Schizosaccharomyces pombe - fission yeast
1. Large international consortium, but most
famous is Paul Nurse, who won the 2001 Nobel
for discovery of cdc2 encoding cyclin-dependent
kinase involved in cell-cycle control.
2. 14 Mbp genome encoding 5000 proteins.
3. 43% of genes have introns, total 4,700 introns.
4. Centromeres are
relatively long, 35-110 kb,
and consist of repeats
ranging up to 1.8 kb long.
5. S. cerevisiae centromeres
are only 150-180 bp long
with a 120 bp core region!
Large-scale comparisons
1. About 2/3 of these two yeasts
genes encode proteins with clear
matches in the nematode worm, C.
elegans. So these are eukaryoticspecific genes.
2. In each case about 150 genes are
shared with Ce, but not the other
yeast, so these are ancient genes,
yet lost in one or other yeast.
3. About 800 genes or 15% are
shared between the two yeasts
only, that is, are yeast-specific.
4. A similar number are unique to
each yeast, more for Sc due to
genome duplication in Sc.
Neurospora crassa - bread mold
1. Beadle and Tatum’s “one-gene-one-enzyme” hypothesis.
2. Also used for circadian rhythm, genome defense systems, and DNA
methylation studies, e.g. led to recognition of importance in cancer.
3. 40 Mbp genome done by WGS at MIT-Whitehead.
4. ±10,000 predicted genes, so proteome is twice the size of the yeasts.
5. Roughly 1 gene per 4 kb, compared with 1 per 2 kb in yeasts, and 2
introns per gene on average. So genome is rather more complicated.
6. ±4,000 of these proteins had no matches in databases at the time.
7. Repeat-induced point mutation
(RIP) is a novel genome-defense
mechanism whereby one copy of any
repeated sequence is methylated at
CpG dinucleotides and then is subject
to elevated rates of point mutations,
eventually becoming a pseudogene.
Defends against transposons, but also
limits the sizes of gene families.
Encephalitozoon cuniculi - microsporidian
1. Microspordia are obligate intracellular parasites of animals.
2. E. cuniculi infects mammals, including immune-compromised Hs.

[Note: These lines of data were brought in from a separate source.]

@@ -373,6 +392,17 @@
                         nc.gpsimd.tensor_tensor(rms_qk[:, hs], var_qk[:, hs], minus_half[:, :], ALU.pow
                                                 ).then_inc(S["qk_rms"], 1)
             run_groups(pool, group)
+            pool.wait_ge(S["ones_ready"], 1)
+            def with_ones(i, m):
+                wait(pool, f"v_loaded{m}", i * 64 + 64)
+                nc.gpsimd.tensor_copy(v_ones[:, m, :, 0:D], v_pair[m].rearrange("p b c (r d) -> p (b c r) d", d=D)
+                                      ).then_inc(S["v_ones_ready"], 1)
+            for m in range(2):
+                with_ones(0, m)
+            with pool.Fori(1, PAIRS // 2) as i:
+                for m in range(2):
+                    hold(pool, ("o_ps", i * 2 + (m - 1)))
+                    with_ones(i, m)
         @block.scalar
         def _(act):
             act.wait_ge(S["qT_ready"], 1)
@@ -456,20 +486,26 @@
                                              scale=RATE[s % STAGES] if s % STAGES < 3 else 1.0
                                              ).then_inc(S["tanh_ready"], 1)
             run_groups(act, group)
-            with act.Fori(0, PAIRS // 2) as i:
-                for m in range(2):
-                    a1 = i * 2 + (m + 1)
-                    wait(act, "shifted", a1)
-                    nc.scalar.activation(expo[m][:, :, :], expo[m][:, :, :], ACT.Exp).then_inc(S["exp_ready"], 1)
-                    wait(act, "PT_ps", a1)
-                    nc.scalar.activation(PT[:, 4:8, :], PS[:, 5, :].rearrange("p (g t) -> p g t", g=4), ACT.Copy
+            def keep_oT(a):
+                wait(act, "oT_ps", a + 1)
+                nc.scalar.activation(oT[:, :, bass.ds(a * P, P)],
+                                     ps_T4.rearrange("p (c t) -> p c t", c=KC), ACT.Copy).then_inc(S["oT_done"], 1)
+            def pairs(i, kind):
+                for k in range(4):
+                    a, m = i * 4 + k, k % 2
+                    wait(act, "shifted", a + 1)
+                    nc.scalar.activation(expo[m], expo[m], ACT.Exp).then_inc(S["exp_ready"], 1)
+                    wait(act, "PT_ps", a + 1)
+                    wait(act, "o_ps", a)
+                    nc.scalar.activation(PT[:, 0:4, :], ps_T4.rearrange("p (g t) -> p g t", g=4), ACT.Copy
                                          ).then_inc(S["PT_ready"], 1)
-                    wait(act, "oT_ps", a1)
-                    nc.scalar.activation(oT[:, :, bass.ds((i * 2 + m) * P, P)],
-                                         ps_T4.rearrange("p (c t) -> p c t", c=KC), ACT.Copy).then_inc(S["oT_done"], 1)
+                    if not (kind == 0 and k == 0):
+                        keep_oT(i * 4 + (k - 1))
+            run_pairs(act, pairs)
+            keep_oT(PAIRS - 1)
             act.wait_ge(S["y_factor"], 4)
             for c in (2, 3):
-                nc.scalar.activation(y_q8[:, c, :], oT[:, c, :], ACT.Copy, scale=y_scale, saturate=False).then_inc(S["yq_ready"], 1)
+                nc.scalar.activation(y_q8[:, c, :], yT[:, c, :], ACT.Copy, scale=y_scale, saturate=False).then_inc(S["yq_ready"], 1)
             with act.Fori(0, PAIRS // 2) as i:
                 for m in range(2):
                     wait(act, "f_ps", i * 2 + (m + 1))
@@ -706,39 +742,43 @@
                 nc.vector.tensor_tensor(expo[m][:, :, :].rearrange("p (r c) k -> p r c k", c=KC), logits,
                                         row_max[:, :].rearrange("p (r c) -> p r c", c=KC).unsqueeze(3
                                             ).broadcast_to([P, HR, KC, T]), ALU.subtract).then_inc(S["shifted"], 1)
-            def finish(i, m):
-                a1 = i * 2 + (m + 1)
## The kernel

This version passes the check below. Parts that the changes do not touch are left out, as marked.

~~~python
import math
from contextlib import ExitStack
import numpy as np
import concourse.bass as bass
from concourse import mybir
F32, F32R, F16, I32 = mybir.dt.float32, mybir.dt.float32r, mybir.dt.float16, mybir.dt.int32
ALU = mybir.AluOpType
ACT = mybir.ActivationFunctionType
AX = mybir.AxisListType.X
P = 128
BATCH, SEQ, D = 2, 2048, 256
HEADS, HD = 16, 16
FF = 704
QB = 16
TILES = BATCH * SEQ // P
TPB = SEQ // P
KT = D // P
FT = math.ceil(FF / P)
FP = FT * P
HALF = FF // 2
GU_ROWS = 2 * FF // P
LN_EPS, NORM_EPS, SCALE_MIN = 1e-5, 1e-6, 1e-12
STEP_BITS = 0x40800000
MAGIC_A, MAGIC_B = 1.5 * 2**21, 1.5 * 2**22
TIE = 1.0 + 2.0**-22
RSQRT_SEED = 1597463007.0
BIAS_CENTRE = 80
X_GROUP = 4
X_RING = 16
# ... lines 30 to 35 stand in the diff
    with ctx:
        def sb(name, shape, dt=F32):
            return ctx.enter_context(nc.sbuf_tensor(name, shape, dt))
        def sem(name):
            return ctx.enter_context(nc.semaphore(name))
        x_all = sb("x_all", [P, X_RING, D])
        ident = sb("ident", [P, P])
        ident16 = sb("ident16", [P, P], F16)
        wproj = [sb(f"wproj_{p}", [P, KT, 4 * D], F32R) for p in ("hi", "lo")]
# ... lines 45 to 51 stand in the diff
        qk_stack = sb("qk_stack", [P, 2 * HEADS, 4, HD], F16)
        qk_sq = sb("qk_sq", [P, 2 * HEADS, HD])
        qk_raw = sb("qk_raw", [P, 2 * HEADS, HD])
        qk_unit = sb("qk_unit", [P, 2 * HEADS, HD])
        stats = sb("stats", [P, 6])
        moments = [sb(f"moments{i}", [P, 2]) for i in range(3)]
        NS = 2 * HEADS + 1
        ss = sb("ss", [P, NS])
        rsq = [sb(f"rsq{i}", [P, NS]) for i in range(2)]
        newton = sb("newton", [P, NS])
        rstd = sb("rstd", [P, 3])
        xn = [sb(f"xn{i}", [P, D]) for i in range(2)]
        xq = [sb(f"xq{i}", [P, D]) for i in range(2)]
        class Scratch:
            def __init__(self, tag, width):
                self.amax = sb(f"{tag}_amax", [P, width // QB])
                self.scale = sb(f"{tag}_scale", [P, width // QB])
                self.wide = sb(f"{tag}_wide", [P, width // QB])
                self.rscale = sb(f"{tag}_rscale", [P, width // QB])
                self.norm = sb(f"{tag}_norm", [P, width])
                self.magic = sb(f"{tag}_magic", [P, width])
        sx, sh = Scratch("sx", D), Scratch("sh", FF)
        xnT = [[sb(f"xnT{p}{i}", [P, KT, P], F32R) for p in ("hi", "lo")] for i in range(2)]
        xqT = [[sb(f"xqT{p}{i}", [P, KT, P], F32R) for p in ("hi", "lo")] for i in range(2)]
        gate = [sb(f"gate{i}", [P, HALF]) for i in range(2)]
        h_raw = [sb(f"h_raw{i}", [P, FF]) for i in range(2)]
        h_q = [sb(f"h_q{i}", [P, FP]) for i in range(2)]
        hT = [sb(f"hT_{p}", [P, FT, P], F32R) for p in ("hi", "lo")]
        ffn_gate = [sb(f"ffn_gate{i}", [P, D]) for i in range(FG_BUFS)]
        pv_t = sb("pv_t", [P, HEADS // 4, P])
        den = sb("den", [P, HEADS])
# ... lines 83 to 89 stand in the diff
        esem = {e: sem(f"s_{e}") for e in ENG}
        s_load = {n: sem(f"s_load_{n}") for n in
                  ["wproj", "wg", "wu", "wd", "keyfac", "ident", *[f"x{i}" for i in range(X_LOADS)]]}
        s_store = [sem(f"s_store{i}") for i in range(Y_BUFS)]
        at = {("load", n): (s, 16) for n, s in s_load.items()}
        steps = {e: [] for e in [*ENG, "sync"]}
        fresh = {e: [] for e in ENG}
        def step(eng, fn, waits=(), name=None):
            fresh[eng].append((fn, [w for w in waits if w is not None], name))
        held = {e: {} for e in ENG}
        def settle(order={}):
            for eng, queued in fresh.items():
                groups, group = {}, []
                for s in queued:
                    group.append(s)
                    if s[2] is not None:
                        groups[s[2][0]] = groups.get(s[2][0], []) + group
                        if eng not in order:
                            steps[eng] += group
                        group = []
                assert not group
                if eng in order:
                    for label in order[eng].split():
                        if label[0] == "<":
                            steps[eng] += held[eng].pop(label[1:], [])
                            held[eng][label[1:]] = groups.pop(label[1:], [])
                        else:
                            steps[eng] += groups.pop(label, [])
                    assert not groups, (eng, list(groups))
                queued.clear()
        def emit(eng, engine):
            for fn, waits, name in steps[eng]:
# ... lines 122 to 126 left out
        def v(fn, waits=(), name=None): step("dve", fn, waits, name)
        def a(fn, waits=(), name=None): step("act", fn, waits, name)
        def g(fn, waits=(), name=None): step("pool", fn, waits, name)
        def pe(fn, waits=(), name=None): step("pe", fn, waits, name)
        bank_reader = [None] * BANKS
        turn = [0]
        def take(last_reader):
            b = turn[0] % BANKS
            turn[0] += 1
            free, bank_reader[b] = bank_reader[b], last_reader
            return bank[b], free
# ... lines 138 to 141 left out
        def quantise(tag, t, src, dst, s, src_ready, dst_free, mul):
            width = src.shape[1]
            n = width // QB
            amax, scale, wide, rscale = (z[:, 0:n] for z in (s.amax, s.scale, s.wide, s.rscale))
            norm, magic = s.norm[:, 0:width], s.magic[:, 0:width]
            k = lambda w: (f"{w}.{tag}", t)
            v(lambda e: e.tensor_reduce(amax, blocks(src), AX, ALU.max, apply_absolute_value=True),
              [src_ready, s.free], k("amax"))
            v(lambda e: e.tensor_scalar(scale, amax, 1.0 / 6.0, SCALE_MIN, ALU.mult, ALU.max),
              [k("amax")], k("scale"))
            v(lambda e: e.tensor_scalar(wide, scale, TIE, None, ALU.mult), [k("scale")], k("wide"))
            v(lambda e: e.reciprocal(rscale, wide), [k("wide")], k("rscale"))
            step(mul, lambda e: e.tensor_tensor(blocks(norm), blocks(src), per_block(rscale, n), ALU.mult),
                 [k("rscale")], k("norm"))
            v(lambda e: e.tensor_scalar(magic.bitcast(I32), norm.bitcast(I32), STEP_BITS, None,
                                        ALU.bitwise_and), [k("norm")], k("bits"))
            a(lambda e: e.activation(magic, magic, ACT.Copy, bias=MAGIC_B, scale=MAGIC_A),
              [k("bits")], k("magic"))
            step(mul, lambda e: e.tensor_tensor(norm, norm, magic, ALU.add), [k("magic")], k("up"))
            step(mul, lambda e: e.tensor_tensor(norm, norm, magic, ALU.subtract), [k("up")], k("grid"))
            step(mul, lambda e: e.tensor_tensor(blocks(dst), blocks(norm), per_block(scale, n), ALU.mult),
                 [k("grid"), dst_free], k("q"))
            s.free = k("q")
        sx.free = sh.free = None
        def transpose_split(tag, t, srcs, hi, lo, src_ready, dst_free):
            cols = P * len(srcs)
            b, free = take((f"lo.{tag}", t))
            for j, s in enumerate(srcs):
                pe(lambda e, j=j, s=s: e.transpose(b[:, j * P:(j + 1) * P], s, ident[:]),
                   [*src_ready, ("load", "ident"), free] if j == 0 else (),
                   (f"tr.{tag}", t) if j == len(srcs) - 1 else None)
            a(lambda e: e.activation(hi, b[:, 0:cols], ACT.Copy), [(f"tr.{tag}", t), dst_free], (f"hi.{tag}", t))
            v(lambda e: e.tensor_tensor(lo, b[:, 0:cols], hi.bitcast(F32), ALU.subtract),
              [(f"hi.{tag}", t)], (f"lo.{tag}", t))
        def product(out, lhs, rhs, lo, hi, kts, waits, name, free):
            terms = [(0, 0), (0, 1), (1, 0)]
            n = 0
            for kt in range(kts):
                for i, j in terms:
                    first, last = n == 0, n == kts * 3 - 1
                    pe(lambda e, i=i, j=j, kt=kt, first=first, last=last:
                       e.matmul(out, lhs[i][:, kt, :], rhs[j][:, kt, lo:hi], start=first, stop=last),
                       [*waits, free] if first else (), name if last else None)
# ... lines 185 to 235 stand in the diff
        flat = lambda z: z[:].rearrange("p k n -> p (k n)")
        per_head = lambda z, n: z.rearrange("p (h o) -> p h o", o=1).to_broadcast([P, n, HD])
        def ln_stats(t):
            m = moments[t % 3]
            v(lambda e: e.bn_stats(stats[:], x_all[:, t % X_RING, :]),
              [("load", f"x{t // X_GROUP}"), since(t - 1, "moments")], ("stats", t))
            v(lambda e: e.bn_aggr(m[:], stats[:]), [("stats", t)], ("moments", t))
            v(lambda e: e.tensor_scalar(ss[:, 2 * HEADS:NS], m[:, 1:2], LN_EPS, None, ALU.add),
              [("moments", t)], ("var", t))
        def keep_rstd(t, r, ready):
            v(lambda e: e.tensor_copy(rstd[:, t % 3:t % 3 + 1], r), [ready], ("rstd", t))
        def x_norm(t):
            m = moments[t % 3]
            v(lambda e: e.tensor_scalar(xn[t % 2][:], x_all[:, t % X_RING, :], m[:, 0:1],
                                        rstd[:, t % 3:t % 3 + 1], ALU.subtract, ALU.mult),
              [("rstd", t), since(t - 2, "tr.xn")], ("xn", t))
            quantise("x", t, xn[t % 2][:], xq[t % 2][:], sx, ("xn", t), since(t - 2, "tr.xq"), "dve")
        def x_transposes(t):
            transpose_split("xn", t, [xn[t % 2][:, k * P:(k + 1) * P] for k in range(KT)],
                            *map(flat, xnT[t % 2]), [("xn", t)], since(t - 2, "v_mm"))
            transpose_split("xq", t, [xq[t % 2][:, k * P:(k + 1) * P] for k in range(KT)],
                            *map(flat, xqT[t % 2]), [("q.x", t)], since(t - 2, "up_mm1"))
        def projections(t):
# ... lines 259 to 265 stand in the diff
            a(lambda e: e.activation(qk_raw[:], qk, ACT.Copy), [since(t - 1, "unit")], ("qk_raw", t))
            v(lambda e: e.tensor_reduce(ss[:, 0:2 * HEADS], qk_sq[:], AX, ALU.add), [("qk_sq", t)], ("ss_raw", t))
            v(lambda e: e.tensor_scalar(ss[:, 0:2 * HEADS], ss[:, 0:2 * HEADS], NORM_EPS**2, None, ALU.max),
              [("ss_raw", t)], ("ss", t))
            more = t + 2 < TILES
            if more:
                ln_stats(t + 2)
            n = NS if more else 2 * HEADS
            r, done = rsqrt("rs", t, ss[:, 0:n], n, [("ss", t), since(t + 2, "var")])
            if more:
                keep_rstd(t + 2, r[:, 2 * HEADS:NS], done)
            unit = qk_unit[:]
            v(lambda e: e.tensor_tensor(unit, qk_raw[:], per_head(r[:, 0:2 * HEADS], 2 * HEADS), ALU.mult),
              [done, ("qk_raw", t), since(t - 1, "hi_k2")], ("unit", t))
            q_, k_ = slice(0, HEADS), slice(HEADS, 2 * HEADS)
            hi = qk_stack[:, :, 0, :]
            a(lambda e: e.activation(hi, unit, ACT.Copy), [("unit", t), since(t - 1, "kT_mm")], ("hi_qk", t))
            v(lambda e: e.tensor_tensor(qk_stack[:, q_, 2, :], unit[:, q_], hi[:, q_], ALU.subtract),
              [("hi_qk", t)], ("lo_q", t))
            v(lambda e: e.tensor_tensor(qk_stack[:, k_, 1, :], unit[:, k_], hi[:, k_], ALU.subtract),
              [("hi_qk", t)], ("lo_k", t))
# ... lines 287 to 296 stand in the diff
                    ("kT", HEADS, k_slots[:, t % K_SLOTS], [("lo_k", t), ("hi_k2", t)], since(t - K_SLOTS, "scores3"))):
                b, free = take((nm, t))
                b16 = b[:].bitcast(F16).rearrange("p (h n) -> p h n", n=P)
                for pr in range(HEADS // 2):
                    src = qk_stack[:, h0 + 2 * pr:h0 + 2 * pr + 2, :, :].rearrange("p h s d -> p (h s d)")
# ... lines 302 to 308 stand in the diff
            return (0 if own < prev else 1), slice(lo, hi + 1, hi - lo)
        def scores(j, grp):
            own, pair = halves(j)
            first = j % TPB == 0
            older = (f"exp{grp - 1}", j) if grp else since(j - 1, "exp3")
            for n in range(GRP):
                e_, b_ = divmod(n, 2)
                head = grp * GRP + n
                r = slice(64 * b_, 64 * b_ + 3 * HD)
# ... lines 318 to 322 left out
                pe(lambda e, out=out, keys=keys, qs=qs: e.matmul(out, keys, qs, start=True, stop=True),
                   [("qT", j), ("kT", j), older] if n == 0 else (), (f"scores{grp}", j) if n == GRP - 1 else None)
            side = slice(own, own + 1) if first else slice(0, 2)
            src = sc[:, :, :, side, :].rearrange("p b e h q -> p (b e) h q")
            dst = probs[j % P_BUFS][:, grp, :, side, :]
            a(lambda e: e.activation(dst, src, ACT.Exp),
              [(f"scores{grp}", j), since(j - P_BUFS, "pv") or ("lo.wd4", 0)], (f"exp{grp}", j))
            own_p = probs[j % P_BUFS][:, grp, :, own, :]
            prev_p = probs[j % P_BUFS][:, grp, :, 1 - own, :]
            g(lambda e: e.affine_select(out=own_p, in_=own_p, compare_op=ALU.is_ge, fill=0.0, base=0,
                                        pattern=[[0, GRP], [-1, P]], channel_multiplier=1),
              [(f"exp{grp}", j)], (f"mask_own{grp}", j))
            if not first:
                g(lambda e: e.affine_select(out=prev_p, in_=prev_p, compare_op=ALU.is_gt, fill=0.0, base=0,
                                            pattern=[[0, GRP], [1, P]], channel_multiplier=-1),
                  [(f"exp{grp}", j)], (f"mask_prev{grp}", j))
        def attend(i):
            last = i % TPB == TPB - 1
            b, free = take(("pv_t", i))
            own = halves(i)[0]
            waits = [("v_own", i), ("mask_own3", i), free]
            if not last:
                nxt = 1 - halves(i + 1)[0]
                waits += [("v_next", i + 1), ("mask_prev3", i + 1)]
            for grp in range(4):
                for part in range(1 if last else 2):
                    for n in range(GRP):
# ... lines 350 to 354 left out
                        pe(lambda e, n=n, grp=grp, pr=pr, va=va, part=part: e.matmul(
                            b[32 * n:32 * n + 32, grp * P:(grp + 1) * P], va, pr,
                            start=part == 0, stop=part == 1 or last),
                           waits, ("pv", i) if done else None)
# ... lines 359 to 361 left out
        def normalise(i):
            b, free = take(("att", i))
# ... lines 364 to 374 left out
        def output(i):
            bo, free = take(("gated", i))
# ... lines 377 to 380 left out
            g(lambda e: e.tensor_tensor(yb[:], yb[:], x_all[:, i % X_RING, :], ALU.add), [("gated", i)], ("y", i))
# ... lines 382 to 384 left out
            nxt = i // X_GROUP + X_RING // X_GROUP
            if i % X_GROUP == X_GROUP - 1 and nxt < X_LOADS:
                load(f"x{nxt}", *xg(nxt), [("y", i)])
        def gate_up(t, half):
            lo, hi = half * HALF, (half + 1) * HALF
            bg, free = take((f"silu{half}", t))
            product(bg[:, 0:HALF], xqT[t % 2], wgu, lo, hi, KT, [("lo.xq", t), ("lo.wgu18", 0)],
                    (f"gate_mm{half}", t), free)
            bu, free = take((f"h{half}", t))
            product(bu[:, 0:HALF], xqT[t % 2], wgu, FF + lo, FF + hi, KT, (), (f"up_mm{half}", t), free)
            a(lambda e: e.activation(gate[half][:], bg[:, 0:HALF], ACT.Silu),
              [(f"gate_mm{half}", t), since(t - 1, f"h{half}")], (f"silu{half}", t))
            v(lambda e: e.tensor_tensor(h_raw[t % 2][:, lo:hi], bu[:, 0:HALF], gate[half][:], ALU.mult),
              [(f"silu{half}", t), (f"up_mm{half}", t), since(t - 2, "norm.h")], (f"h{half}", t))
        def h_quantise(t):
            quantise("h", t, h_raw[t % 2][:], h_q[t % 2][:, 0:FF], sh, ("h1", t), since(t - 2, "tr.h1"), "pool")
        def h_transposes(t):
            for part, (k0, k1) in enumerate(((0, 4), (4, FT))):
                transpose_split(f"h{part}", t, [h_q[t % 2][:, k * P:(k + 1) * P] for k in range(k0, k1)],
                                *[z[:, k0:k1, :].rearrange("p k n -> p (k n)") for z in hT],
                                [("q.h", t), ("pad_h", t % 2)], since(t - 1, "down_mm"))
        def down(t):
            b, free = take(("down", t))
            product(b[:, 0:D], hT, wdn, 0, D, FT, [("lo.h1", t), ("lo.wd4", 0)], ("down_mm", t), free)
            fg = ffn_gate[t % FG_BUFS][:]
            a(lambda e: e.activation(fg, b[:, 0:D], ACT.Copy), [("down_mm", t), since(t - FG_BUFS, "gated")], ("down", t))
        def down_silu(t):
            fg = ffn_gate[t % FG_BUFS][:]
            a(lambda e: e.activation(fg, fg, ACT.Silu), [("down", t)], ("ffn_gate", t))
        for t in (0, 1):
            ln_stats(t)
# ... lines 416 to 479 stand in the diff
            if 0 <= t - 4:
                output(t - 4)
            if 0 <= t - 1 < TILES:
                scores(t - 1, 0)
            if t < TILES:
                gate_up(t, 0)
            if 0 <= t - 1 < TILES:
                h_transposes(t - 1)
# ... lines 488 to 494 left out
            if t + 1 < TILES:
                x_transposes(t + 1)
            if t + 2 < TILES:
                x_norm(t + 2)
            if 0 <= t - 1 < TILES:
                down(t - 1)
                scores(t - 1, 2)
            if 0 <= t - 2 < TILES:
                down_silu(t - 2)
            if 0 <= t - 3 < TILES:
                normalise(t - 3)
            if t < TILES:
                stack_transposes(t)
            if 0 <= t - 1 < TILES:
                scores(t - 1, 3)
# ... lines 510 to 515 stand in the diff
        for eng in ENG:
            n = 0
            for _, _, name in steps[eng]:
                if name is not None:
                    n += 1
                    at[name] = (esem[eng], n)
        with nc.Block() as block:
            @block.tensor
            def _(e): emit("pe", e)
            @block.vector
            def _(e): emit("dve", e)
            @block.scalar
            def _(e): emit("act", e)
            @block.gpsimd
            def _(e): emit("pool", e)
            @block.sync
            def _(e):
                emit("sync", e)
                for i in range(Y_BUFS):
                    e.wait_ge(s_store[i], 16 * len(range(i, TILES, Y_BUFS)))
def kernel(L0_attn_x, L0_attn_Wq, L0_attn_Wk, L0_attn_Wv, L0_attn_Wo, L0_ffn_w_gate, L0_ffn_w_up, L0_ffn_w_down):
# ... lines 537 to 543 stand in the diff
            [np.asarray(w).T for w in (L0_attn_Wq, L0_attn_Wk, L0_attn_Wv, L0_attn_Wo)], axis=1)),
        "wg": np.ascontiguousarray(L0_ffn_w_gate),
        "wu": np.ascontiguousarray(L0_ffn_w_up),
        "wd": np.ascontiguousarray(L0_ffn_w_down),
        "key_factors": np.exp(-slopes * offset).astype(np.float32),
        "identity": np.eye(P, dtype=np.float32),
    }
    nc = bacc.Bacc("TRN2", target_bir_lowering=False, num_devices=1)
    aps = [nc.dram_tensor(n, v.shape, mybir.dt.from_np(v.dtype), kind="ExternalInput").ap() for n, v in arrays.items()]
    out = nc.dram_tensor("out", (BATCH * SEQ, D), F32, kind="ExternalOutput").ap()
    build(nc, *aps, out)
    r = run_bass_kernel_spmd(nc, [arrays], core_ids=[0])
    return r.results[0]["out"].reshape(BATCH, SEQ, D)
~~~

3. Microsporidia don’t have mitochondria, so were once thought to be a
basal lineage of protists near the base of the Eukarya, but have some
mitochondrially-derived genes, so perhaps have a mitosome - below.
4. Genome is 3 Mbp with ±2000 genes.
5. Proteins 10-30% shorter than yeast.
6. Lost gene pathways, e.g. Krebs cycle.
Phytophthora infestans - an Oomycete
1. Cause of potato blight and the Irish potato famine.
2. Not really a fungus, but similar in biology.
3. 240 Mbp genome is relatively large, due to an explosion of repetitive
elements, making up 75% of the sequence.
4. Twice the size of two other Phytophthora, causing soybean root rot
and sudden oak death, due to these repeats.
5. Roughly 18,000 genes predicted, and comparisons allowed
recognition of rapidly evolving “disease effector protein” genes.
6. These mediate pathogenicity, and evasion of resistant potatoes.
7. They are buried in repeats, mediating some of their rapid evolution?